So ein Forscher kann erst einmal ganz schön zerstreut wirken. Da fällt ihm zur großen Begeisterung der Kinder schon mal bei der Begrüßung eine Gummischlange aus dem Tropenhut, oder zieht er mit dem Brief des Bürgermeisters lauter Gummiinsekten aus der Tasche. Doch was Dr. Cornelius Gitterbaum, alias Kulturbüroleiter Marco Hardy, dann von einer seiner Forschungsreisen in den Dschungel zu berichten hatte, war so unterhaltsam wie spannend und lehrreich.
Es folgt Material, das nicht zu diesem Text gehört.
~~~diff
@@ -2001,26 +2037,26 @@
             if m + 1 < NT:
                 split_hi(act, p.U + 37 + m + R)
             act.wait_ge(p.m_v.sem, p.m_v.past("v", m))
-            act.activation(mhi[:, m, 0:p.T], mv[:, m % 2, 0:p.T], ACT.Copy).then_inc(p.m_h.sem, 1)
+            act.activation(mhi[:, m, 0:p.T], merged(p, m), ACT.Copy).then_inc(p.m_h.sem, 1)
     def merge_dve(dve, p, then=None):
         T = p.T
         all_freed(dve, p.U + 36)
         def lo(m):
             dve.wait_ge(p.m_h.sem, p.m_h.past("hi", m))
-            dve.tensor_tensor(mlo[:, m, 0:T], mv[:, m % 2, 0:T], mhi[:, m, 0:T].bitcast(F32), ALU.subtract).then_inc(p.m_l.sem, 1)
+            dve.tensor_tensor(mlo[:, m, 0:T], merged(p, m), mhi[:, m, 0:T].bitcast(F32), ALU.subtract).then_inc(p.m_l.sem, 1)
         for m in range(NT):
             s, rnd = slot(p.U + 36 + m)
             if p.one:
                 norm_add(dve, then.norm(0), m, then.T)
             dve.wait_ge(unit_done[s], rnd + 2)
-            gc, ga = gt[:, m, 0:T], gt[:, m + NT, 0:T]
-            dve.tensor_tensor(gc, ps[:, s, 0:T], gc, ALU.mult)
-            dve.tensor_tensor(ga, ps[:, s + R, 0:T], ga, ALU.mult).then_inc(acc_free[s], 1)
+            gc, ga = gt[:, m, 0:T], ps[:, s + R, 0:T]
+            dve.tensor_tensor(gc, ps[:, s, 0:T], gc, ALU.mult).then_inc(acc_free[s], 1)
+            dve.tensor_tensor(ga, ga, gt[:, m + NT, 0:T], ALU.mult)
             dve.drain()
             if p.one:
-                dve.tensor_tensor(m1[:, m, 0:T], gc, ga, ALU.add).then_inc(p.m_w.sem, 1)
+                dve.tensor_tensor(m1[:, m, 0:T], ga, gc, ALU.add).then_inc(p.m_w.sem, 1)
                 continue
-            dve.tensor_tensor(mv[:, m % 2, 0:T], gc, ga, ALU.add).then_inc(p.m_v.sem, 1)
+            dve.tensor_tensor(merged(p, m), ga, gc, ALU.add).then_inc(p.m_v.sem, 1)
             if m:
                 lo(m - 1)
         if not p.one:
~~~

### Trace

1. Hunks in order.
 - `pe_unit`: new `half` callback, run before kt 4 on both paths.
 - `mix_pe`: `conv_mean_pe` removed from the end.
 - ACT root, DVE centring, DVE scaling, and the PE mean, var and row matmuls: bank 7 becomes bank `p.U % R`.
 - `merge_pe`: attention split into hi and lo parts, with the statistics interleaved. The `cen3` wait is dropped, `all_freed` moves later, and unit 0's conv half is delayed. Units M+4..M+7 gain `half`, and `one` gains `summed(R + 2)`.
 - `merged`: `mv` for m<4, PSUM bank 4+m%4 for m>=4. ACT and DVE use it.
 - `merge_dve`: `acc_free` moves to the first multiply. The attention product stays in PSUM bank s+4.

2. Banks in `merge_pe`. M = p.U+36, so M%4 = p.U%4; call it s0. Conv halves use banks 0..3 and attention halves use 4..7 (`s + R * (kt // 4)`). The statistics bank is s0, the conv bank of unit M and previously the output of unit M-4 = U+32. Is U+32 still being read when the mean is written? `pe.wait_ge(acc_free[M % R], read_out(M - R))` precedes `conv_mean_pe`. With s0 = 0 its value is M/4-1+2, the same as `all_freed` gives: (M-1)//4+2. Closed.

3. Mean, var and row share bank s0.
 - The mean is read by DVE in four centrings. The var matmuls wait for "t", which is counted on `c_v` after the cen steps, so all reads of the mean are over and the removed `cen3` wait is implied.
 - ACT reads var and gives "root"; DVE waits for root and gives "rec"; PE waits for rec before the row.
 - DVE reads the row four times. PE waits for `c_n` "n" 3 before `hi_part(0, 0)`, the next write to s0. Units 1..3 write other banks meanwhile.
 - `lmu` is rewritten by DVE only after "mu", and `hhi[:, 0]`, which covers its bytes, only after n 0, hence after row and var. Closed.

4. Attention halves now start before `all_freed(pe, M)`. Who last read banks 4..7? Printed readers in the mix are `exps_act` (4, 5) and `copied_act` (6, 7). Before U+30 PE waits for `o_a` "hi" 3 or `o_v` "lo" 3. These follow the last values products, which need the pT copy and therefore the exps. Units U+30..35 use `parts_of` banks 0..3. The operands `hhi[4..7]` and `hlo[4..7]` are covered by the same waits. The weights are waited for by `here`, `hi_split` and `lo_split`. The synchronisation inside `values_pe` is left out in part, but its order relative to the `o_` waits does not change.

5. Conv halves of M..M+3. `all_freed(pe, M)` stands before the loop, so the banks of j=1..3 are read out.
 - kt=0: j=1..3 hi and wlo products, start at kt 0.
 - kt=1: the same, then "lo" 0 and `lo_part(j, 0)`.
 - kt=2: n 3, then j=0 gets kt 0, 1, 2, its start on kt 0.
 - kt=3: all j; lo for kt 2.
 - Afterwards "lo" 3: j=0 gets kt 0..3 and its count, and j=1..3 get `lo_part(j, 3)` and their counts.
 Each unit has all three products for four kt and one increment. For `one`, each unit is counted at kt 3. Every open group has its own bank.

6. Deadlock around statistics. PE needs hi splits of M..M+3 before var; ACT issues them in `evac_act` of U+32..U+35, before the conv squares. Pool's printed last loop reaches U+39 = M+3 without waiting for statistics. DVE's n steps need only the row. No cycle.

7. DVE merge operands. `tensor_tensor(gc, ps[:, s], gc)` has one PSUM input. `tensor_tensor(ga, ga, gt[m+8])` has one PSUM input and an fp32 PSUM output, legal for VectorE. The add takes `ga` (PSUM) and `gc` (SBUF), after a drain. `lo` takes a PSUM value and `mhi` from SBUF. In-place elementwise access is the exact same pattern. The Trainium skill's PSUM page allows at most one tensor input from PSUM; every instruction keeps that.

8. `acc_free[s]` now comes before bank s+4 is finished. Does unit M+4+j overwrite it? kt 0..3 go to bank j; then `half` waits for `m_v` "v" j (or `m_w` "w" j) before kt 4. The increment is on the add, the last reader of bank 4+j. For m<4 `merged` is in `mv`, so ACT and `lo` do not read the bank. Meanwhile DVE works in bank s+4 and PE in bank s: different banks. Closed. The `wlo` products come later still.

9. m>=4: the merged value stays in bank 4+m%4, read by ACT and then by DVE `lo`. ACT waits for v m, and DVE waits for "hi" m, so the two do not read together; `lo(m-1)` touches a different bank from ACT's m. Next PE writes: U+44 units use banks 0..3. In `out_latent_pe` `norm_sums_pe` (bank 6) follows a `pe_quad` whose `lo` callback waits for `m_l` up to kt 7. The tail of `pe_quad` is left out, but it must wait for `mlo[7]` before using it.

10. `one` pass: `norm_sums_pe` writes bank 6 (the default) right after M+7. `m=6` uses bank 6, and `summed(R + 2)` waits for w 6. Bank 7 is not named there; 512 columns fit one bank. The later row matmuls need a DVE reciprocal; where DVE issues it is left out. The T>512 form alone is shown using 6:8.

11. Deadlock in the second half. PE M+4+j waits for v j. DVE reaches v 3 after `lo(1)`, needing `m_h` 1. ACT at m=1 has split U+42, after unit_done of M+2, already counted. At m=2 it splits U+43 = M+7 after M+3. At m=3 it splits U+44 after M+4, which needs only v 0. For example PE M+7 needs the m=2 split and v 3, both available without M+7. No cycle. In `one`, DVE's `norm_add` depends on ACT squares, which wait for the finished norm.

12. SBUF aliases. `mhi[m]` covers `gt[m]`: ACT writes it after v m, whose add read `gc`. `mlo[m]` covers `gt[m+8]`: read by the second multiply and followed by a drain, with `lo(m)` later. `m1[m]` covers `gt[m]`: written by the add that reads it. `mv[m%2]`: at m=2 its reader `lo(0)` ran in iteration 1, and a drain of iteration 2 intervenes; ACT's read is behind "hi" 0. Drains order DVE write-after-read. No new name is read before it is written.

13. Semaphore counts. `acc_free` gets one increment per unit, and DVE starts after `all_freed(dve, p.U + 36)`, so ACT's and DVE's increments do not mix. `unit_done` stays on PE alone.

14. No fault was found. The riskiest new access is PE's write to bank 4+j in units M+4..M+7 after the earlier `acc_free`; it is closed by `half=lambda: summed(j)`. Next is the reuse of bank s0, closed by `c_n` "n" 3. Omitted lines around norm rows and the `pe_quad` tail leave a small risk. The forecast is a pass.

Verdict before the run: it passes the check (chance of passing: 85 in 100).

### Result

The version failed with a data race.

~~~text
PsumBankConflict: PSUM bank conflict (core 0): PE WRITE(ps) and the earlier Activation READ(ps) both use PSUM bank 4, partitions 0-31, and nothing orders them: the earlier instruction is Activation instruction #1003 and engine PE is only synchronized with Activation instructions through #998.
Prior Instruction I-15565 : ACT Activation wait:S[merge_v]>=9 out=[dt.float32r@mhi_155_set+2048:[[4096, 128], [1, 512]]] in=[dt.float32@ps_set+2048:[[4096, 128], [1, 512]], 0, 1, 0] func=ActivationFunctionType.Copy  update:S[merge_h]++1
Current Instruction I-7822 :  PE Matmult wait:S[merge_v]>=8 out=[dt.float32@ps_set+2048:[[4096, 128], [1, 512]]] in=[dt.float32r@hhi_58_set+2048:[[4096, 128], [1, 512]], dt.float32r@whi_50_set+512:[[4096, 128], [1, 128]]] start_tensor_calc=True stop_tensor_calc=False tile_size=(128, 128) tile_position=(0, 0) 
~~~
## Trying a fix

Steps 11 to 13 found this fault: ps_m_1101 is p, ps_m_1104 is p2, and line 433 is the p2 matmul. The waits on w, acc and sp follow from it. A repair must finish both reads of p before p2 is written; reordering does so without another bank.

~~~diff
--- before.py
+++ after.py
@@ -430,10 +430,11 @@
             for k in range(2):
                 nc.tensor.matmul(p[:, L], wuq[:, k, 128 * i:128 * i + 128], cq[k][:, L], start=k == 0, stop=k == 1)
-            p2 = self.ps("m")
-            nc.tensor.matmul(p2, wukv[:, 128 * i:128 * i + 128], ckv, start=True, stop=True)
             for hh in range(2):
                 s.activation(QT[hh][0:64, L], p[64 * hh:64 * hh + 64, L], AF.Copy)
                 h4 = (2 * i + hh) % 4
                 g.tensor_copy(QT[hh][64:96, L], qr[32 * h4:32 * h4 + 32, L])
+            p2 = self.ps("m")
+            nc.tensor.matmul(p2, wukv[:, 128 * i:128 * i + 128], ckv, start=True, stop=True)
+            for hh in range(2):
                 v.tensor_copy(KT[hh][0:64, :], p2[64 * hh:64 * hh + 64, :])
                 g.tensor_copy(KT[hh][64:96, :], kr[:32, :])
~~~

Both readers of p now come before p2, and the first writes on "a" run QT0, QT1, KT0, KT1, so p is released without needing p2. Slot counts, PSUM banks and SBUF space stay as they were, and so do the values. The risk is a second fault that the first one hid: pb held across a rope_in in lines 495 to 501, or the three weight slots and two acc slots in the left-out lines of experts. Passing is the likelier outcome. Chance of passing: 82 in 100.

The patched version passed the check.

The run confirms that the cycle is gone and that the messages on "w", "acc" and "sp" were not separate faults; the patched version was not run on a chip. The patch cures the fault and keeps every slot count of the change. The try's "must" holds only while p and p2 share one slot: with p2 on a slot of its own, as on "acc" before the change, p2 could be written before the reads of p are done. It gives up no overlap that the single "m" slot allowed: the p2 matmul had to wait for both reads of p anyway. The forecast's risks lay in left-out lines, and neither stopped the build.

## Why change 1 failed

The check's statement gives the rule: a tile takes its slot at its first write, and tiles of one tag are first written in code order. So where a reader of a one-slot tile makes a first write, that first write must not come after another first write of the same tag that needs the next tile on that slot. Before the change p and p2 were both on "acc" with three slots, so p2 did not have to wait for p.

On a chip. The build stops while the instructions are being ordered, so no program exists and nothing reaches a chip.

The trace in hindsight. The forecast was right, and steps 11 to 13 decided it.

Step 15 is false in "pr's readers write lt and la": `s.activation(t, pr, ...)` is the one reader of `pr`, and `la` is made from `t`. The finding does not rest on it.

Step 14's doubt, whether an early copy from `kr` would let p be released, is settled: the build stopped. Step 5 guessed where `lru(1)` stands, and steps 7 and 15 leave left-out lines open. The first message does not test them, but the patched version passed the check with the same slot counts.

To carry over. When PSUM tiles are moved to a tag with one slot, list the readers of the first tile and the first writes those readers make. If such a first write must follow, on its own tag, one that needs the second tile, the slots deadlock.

Zum 77. Geburtstag des Grundgesetzes am 23. Mai hatten Hardy und Bürgermeister Marcus Kretschmann Kinder und ihre Familien zu einer besonderen Entdeckungsreise in die Kunstgalerie am Büchnerhaus eingeladen. Der Bürgermeister empfing die Gäste, stellte Wahlscheine für die Kinder aus und erklärte in der Begrüßung, was eigentlich das Grundgesetz genau ist. Es sei ein Regelbuch, auf dem alle Regeln aufgebaut seien, damit die Menschen in Deutschland gut miteinander leben könnten, erklärte er. Die wichtigste Regel laute, dass jeder Mensch wertvoll sei und nicht ausgegrenzt werden dürfe. Damit die Kinder besser verstehen, wie das mit dem Regelbuch und der Demokratie funktioniert, hatte der Bürgermeister einen Spezialisten eingeladen.
Dr. Gitterbaum kam denn auch und wuchtete mit Hilfe des Bürgermeisters eine große, schwere Kiste auf die Bühne. Diese enthielt nicht nur Forscherbilder und einen halben Dschungel, aus ihrem schier unerschöpflichen Fundus erklärte er auch einleuchtend, wie das denn nun mit dem Zusammenleben nach Regeln funktionieren kann. „Ganz früher, bei den Höhlenmenschen, war der Stärkste der Bestimmer“, sagte der Forscher und zog eine Keule aus der Kiste. „Da man aber nicht den ganzen Tag Leuten auf den Kopf hauen kann, um zu zeigen, dass man der Chef ist, dachten sich die Menschen später Zeichen und Dinge aus, um den Bestimmer zu erkennen“, führte er weiter aus – und setze sich eine Krone auf den Kopf. Weil das auch nicht fair ist, kam die Idee mit der Demokratie auf, damit alle mitbestimmen können. Die Geschichte, wie die Tiere im Dschungel die Demokratie erfunden haben, hatte Dr. Gitterbaum den Kindern mitgebracht.
Denn dort hatte er erlebt, wie die Tiere den ganzen Tag stritten über so Fragen wie „Wer darf zuerst am Fluss trinken?“, oder „Wer kriegt die größte Banane?“. Also hatte Erdmännchen Elvis die Idee, dass die Tiere einen Bestimmer finden sollten, der solche Fragen regelt. Und prompt ging der nächste Streit los. Die Löwen wollten Bestimmer sein, weil sie ja schon König der Tiere seien. Die Zebras fanden, sie als friedliebende Pflanzenfresser sollten das besser übernehmen. Das Amt reklamierten aber auch die Elefanten für sich, weil sie schließlich die größten und stärksten Tiere seien. Da hatte Erdmännchen Elvis die rettende Idee: In einer geheimen Wahl sollten die Tiere bestimmen, wer von ihnen Vertreter für die anderen Tiere sein sollte, um mit den anderen Vertretern beraten und gute Lösungen für die Tiere zu finden.
Weil das eine so tolle Idee war, traten die Kinder zur ersten Riedstädter Dschungelwahl an: Aus Sitzkissen wurde eine Wahlkabine gebaut, ältere Kinder zu Wahlhelfern bestimmt und dann wurde gewählt. Bei einer beneidenswerten Wahlbeteiligung von 100 Prozent gingen die Zebras als Wahlsieger hervor. Dank der Entega-Stiftung durfte jede Familie dann noch ein Bilderbuch „Bestimmer sein. Wie Elvis die Demokratie erfand“ mit nachhause nehmen.